Help with a proof in my discrete math summer class

[CapnCornbread]

Homework Statement

Let A be the set of all integers x such that x is = k2 for some integer k
Let B be the set of all integers x such that the square root of x, SQRT(x), is an integer
Give a formal proof that A = B. Remember you must prove two things: (1) if x is in A, then x is in B, AND (2) if x is in B, then x is in A

Homework Equations

3. Why I am so useless
I am taking an online discrete math class as a prerequisite for my major. The prof is a nice enough person, but the extent of help that he provides on questions that I have asked is "read the book". Which I have...and it didn't help me in this case. If someone could point me in the right direction of how to get this proof underway, I would appreciate it.

 

[LCKurtz]

Homework Statement

Let A be the set of all integers x such that x is = k2 for some integer k
Let B be the set of all integers x such that the square root of x, SQRT(x), is an integer
Give a formal proof that A = B. Remember you must prove two things: (1) if x is in A, then x is in B, AND (2) if x is in B, then x is in A

Since this is your first post, here's a couple of useful hints.

You don't mean what you wrote for A. What you have written would mean A was the even integers. You should write it as k^2 or, better, use the X² key above your edit window. So A = {x: x is an k² for some integer k} which we might more informally call the perfect squares. And B is, informally, the integers that are square roots of other integers.

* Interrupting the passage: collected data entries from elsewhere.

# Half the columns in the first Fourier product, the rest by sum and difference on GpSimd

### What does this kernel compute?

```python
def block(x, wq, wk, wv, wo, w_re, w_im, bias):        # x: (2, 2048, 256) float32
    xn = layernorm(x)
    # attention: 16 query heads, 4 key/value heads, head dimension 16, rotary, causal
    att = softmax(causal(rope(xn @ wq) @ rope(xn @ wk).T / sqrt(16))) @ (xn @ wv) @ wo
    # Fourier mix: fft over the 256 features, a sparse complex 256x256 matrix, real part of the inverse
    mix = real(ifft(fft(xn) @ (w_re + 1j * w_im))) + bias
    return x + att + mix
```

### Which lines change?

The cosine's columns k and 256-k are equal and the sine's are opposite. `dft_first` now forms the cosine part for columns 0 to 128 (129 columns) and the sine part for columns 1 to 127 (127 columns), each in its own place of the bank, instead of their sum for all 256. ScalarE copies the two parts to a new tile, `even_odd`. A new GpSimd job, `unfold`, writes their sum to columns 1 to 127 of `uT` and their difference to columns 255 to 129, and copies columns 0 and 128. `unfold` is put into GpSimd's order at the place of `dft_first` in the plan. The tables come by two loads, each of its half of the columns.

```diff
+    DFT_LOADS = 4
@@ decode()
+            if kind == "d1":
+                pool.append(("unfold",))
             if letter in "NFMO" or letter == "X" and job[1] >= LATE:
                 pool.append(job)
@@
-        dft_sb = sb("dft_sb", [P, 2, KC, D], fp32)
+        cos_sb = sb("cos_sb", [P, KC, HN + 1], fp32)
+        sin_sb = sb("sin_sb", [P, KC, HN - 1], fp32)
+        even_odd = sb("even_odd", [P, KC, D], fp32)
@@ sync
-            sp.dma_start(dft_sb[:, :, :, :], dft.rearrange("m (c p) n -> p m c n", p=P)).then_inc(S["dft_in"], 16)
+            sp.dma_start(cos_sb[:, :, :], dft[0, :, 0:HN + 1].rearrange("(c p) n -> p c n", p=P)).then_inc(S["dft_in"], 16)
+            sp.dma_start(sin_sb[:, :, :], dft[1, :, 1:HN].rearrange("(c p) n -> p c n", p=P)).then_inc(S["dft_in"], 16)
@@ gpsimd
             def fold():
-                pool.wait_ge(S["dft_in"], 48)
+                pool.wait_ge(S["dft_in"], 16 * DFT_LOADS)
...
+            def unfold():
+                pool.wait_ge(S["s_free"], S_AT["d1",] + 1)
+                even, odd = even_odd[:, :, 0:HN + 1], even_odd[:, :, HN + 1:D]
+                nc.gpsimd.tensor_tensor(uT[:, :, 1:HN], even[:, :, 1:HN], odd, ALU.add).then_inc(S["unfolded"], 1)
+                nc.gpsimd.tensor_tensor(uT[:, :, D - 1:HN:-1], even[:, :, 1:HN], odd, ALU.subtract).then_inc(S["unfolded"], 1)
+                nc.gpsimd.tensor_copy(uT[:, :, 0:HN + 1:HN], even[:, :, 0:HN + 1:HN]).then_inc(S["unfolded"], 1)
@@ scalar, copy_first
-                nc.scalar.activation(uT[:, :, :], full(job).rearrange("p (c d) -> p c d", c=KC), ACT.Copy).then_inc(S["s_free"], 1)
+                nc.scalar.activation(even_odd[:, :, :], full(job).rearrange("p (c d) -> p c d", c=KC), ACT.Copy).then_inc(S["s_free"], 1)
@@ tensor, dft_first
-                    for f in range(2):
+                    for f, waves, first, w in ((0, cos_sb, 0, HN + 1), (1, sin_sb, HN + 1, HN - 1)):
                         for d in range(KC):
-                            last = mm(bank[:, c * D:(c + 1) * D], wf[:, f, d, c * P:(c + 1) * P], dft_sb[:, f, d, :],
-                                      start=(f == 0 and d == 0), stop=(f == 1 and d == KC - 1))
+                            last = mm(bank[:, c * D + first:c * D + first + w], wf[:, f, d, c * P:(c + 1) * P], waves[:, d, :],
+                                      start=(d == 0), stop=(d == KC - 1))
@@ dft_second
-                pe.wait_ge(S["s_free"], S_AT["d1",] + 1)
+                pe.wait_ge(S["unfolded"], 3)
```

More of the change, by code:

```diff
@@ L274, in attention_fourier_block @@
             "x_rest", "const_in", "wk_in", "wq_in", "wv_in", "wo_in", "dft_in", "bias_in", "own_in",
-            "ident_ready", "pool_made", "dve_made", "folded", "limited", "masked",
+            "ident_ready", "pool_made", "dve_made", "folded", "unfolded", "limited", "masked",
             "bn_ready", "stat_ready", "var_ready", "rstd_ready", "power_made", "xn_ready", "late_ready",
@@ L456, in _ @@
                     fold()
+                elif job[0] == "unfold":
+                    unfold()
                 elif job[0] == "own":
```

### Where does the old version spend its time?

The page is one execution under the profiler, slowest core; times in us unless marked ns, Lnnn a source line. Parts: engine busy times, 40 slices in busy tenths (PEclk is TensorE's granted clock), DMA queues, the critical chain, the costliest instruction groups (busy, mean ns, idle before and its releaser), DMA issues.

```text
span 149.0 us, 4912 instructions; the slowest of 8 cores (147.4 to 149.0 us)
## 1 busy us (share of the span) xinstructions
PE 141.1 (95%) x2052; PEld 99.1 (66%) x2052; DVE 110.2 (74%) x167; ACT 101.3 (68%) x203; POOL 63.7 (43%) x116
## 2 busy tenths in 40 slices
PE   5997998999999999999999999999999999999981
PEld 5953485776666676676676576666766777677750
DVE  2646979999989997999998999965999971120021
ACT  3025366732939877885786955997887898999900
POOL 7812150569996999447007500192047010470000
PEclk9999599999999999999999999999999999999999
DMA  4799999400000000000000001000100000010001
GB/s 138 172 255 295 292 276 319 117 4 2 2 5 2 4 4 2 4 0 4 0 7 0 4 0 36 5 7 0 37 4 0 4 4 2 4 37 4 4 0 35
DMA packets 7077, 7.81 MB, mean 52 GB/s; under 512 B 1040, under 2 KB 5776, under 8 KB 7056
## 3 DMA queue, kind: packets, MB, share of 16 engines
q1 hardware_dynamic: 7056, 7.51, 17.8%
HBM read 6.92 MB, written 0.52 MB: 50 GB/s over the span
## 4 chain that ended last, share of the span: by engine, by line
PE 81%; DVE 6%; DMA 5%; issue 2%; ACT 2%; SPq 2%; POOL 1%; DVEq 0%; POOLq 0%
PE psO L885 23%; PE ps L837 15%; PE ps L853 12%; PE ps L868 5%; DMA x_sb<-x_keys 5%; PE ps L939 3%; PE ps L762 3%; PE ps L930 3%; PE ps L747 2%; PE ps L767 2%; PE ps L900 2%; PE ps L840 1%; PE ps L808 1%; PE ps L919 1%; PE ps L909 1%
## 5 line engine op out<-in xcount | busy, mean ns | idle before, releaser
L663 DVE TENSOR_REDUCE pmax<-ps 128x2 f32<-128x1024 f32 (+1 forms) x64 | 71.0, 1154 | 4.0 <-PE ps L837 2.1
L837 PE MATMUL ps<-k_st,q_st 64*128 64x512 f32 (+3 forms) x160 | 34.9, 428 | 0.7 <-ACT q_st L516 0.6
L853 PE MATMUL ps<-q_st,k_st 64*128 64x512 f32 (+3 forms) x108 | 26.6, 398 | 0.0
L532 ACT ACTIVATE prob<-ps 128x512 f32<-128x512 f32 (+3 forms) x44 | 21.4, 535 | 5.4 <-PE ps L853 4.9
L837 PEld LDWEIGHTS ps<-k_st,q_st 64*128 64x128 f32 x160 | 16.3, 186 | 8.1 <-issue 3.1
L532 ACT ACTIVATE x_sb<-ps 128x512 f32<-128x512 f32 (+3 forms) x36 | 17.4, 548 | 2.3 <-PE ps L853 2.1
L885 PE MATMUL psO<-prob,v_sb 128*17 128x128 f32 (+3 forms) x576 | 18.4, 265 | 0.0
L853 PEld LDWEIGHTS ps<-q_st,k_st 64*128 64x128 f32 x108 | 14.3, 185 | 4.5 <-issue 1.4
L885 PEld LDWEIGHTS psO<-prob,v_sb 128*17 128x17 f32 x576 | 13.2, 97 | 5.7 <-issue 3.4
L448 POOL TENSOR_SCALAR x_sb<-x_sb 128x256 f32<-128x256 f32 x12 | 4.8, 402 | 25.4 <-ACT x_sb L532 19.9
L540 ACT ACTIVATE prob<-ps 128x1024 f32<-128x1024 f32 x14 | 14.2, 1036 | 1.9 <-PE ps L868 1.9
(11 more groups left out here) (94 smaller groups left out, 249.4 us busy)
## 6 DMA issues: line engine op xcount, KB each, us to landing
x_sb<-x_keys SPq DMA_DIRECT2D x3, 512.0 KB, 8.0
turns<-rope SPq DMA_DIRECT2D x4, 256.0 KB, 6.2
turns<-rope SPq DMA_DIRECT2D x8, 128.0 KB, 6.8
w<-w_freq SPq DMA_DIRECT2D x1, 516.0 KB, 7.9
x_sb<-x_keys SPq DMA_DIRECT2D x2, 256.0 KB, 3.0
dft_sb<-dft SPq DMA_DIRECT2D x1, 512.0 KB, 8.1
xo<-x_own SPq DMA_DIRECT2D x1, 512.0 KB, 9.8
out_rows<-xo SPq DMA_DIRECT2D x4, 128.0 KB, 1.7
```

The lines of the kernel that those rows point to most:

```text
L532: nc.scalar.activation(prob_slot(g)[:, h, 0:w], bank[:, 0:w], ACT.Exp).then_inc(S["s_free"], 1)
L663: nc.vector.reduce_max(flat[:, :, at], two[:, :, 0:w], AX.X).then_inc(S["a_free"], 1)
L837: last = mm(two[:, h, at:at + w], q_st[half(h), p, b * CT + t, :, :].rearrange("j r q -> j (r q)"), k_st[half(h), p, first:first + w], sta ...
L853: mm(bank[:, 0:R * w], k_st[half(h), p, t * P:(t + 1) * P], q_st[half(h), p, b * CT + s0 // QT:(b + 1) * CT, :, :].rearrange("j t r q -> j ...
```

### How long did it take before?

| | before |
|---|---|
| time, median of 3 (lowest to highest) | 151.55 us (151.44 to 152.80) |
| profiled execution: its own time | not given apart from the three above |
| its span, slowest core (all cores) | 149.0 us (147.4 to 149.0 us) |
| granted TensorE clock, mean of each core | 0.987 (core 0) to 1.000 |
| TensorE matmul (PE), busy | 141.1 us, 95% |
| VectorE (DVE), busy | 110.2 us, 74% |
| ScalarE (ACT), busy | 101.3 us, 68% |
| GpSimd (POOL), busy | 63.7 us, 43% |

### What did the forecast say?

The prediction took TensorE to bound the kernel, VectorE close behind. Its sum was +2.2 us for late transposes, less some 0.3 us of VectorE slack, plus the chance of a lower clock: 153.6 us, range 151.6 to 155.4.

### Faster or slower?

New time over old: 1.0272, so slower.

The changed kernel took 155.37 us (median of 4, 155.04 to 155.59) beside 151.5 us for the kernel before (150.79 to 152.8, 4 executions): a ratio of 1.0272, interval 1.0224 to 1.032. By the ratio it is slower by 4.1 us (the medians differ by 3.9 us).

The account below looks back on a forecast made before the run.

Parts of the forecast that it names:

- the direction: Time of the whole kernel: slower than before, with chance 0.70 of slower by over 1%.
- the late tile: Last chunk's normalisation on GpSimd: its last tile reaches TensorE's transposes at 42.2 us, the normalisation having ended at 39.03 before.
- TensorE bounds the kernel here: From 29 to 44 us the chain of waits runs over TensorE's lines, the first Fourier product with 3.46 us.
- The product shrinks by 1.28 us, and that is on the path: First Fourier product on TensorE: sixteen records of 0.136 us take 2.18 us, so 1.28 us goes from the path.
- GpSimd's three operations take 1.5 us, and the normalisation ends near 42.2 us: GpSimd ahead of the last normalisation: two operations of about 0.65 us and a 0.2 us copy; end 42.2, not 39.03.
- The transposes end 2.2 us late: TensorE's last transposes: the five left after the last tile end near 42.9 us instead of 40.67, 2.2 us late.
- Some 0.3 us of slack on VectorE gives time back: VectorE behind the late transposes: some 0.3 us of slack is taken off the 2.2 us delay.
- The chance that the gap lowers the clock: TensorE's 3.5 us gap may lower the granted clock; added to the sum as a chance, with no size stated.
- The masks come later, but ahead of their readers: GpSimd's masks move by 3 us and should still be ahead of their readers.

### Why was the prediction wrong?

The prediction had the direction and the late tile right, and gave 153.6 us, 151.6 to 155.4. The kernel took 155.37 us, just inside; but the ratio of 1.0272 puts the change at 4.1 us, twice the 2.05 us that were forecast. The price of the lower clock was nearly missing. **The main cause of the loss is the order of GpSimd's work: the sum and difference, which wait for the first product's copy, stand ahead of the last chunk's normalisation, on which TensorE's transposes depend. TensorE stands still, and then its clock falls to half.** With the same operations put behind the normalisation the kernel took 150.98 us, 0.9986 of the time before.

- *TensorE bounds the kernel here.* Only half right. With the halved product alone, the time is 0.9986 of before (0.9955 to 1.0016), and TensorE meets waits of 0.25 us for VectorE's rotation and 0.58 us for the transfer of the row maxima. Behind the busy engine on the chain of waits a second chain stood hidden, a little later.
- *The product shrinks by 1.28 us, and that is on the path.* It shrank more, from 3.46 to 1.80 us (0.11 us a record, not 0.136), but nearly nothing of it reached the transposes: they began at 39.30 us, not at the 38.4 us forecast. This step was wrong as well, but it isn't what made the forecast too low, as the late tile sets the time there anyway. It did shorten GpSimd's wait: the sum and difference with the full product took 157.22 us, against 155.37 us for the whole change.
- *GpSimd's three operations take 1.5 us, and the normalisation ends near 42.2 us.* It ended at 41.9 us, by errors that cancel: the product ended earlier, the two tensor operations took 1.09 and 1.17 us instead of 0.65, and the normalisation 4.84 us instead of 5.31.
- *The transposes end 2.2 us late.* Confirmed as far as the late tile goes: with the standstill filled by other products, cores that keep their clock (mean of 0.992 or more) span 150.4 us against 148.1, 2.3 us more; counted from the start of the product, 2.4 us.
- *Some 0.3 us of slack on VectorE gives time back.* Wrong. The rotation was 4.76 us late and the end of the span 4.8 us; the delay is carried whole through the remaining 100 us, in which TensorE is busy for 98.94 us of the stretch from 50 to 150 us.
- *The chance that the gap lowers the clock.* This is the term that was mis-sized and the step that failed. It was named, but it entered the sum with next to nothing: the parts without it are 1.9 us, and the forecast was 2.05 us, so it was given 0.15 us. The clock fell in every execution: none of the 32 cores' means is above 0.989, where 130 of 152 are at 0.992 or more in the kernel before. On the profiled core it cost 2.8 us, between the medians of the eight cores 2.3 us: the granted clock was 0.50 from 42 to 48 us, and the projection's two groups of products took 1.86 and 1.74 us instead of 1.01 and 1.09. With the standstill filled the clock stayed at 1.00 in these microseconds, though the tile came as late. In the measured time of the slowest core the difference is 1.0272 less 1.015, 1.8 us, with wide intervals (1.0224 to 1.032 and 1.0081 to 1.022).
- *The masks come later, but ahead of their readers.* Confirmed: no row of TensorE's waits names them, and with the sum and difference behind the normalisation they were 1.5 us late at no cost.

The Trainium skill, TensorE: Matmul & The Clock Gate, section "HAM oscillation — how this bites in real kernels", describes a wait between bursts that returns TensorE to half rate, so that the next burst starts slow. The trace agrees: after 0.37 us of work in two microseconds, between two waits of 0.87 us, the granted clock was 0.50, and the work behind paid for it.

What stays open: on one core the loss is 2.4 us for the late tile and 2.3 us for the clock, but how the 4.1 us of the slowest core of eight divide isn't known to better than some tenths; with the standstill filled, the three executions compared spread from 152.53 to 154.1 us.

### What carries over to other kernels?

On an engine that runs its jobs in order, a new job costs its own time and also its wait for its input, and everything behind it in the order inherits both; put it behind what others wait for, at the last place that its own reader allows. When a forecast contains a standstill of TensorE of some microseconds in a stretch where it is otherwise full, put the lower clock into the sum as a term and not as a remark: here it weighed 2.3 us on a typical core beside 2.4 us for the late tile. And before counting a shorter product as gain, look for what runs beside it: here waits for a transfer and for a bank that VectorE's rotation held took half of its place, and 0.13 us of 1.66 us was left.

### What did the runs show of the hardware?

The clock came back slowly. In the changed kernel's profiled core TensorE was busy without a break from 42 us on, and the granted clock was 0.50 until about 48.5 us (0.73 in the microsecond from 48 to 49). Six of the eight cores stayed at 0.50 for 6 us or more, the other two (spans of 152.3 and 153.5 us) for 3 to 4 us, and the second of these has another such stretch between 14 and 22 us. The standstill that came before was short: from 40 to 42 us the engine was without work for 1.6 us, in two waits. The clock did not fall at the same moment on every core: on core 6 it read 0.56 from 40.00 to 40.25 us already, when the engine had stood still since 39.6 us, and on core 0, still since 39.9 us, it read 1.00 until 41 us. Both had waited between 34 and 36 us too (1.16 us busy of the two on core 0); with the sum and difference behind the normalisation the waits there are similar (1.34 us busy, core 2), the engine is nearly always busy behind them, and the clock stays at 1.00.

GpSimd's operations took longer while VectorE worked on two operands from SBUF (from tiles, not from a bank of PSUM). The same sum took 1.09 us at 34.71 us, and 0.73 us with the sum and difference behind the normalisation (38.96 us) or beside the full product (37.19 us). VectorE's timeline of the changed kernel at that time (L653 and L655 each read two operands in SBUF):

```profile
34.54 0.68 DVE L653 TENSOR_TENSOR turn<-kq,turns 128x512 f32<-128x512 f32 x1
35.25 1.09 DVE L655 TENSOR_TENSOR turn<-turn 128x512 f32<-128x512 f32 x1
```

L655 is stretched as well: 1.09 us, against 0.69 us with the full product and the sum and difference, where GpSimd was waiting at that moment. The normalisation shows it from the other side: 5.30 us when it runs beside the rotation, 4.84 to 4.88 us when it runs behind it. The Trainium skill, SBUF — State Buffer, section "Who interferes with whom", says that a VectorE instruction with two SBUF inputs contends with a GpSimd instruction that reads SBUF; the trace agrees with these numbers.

First you might argue that both sets only contain positive integers. Now suppose x is in A. Can you make an argument that it is in B? Then you have to do the other way.

 

[tiny-tim]

Welcome to PF!

Hi CapnCornbread! Welcome to PF!

Show us your attempt at (1) first. ​

 

[CapnCornbread]

OK, I was thinking I could do something like this:
To prove this example of set equality, we need to undertake two steps: first, show that if x is in A then X is in B, and second, show that if x is in B then X is in A.
First, Assume x ∈A. Then by definition of A, x = k2 for some integer k. Thus by algebra, x = k2 = SQRT(k) * SQRT(k). Therefore x ∈B.
Next, Assume x ∈B. Then by definition of B, SQRT(x) for some integer k. Thus by algebra, x = SQRT(k) = k2. Therefore x ∈A.
We have shown that both A⊆B and B⊆A, therefore A = B.

 

[LCKurtz]

OK, I was thinking I could do something like this:
To prove this example of set equality, we need to undertake two steps: first, show that if x is in A then X is in B, and second, show that if x is in B then X is in A.
First, Assume x ∈A. Then by definition of A, x = k2 for some integer k. Thus by algebra, x = k2 = SQRT(k) * SQRT(k). Therefore x ∈B.

You really need to use the X² icon. You are close, but your equality
k²=SQRT(k) * SQRT(k) isn't true because the left and right sides aren't equal. Think about it a little more.

Next, Assume x ∈B. Then by definition of B, SQRT(x) for some integer k. Thus by algebra, x = SQRT(k) = k2. Therefore x ∈A.
We have shown that both A⊆B and B⊆A, therefore A = B.

Again, sqrt(k) ≠ k². Do you need that?

 

[CapnCornbread]

With revisions:
Assume x ∈A. Then by definition of A, x = k2 for some integer k. Thus by algebra,
x = k2 = k * k. Therefore x ∈B.
Assume x ∈B. Then by definition of B, SQRT(x) for some integer k. Thus by algebra, x = SQRT(k) * SQRT(k) = k. Therefore x ∈A.
We have shown that both A⊆B and B⊆A, therefore A = B.